With a track record of just over four years, it’s impressive to see AVUV’s AUM climb almost as high as IWN and DFAT, which launched more than two decades ago. Its expense ratio is also attractive, and I firmly believe that small-cap value is one category where you pay for what you get. For example, IWN’s long-term returns are disappointing, and not coincidentally, it has a terrible profit score. AVUV’s focus on profitability is the correct approach, but the main question is how much it’s emphasized. We’ll see shortly, but first, let’s look at its track record.
Performance
The following performance table highlights one-to-ten-year total returns for AVUV and 17 small-cap value peers, including the three above.
The list is sorted by ten-year returns through September 2023, a track record unfortunately not held by AVUV. However, we can see that its 65.94% four-year total returns were second best, slightly behind the Invesco S&P SmallCap Value With Momentum ETF (XSVM) but 17.73% ahead of the third-place Invesco S&P SmallCap 600® Pure Value ETF (RZV). AVUV’s three-year returns rank #1, with DFAT’s 74.54% return in the mix at #4.
Notably, VIOV, SLYV, and IJS, which track the market-cap-weighted S&P SmallCap 600 Index, have lagged AVUV by 39% over the last four years. The same is true for ISCV, a small-cap value ETF based on a market-cap-weighted Morningstar Index. These examples are why it’s worthwhile considering multi-factor ETFs like AVUV, even if their fees are slightly higher.
One downside to small-cap value ETFs is they tend to be more volatile, even compared to their small-cap growth options. However, AVUV’s periodic return-to-risk ratios, which measure its annualized returns divided by its annualized standard deviation, were better than VIOV, IWN, and DFAT.
AVUV Analysis
Sector Exposures, Top Holdings, and Key Sub-Industries
The following table highlights sector exposure differences between AVUV, VIOV, IWN, and DFAT.
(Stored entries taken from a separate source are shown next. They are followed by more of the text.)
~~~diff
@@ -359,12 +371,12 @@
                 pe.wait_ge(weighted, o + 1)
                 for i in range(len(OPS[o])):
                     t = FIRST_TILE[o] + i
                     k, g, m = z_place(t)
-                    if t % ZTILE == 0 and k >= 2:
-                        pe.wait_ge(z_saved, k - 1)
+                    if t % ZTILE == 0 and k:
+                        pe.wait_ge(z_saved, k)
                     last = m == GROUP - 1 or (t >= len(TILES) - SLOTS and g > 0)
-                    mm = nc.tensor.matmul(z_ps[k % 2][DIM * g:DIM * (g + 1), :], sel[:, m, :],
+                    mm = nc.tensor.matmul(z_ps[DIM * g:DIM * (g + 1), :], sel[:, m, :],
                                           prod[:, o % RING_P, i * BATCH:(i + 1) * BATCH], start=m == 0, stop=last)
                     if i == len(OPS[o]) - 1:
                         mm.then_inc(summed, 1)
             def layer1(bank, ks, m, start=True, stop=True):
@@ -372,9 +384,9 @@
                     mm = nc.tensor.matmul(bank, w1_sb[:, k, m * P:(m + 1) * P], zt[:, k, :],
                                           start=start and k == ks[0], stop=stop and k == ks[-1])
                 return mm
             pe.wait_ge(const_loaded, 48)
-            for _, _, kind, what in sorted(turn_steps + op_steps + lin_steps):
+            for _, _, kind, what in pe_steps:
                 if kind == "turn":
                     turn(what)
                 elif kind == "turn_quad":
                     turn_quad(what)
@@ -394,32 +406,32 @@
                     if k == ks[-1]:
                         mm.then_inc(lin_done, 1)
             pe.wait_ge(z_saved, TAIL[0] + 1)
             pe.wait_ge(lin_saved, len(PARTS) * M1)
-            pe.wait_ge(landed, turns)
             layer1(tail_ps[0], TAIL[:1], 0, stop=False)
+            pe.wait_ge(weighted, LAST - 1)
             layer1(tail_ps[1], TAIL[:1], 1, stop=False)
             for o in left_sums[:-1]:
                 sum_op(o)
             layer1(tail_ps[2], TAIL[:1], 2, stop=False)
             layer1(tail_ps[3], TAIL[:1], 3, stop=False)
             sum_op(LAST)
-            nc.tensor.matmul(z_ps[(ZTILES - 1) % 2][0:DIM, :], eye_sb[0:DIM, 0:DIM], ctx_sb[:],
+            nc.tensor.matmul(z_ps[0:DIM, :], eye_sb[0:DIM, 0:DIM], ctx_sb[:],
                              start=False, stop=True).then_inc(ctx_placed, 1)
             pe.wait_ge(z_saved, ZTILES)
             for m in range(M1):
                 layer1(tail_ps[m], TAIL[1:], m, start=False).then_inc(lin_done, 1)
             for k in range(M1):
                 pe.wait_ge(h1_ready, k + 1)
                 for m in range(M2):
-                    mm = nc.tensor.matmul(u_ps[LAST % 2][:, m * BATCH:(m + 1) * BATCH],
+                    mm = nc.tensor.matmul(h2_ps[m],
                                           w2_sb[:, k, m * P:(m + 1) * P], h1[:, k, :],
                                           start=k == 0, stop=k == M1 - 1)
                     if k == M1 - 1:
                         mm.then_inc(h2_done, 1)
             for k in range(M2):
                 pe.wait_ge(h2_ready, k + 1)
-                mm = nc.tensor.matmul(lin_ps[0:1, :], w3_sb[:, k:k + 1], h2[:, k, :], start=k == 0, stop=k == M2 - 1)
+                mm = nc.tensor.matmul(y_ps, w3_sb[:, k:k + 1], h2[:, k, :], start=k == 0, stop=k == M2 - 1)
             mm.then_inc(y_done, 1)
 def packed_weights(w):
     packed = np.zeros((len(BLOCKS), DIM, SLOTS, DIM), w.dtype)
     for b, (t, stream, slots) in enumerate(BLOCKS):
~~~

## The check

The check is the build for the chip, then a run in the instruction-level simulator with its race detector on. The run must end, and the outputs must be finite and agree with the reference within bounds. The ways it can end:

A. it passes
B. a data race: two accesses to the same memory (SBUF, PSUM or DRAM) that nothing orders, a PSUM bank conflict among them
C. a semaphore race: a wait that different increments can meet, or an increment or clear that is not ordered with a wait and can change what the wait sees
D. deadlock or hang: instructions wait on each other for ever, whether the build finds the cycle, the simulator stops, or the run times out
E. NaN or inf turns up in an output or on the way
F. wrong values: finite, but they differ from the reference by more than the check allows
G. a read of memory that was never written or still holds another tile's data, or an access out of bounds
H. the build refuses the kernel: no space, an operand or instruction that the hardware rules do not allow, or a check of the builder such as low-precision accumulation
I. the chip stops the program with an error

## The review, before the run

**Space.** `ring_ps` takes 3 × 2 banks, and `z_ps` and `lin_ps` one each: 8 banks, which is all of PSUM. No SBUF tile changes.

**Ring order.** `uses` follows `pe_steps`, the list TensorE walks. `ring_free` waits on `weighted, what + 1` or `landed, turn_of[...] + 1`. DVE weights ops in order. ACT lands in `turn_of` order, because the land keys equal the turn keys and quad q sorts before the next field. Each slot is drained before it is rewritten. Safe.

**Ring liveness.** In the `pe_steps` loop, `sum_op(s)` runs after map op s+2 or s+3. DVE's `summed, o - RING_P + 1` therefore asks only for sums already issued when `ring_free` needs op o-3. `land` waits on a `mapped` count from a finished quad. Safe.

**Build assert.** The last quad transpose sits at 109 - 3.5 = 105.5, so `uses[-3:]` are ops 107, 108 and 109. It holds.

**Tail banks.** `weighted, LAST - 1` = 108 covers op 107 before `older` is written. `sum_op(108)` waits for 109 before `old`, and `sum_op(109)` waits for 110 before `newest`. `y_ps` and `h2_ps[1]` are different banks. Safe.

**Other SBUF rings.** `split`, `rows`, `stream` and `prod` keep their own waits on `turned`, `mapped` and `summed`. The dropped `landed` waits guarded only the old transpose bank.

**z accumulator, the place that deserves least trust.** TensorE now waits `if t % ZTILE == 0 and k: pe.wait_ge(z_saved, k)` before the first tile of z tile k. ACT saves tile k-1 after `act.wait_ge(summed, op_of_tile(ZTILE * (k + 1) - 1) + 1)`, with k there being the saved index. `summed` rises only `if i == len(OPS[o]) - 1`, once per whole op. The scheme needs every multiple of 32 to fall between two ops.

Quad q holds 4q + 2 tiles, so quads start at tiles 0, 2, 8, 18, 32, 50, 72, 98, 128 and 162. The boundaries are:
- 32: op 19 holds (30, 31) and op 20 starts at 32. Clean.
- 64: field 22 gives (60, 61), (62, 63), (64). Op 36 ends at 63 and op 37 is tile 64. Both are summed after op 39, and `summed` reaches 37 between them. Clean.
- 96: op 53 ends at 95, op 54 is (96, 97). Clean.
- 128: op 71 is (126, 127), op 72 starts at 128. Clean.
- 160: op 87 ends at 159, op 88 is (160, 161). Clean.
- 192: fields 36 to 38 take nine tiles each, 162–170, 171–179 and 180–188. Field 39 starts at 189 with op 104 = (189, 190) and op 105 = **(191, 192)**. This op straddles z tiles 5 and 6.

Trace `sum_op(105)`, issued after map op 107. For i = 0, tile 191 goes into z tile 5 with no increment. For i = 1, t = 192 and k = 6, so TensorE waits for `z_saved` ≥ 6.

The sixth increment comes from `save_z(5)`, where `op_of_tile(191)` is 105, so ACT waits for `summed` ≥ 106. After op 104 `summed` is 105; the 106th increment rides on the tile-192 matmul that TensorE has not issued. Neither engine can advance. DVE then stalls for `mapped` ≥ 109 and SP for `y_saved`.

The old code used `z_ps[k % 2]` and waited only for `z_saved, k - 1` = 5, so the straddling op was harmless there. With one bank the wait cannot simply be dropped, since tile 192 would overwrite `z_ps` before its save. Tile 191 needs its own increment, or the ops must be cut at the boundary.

AVUV stands out for its 18.87% exposure to Energy stocks, which I find a bit excessive. However, it reflects one narrative floating around regarding the direction of oil prices should the Middle East conflict escalate further. As noted in my review of VIOV, the World Bank estimates a 21-35% initial oil price spike to $101-$121 per barrel in a “medium disruption” scenario where supply drops by 3-5 million barrels per day. At the same time, the Bank’s baseline forecast is an average $81 per barrel price in 2024 due to weak global growth. It’s this constant demand and supply tug-of-war that makes predicting oil prices so challenging, but evidently, AVUV fund managers see significant upside potential.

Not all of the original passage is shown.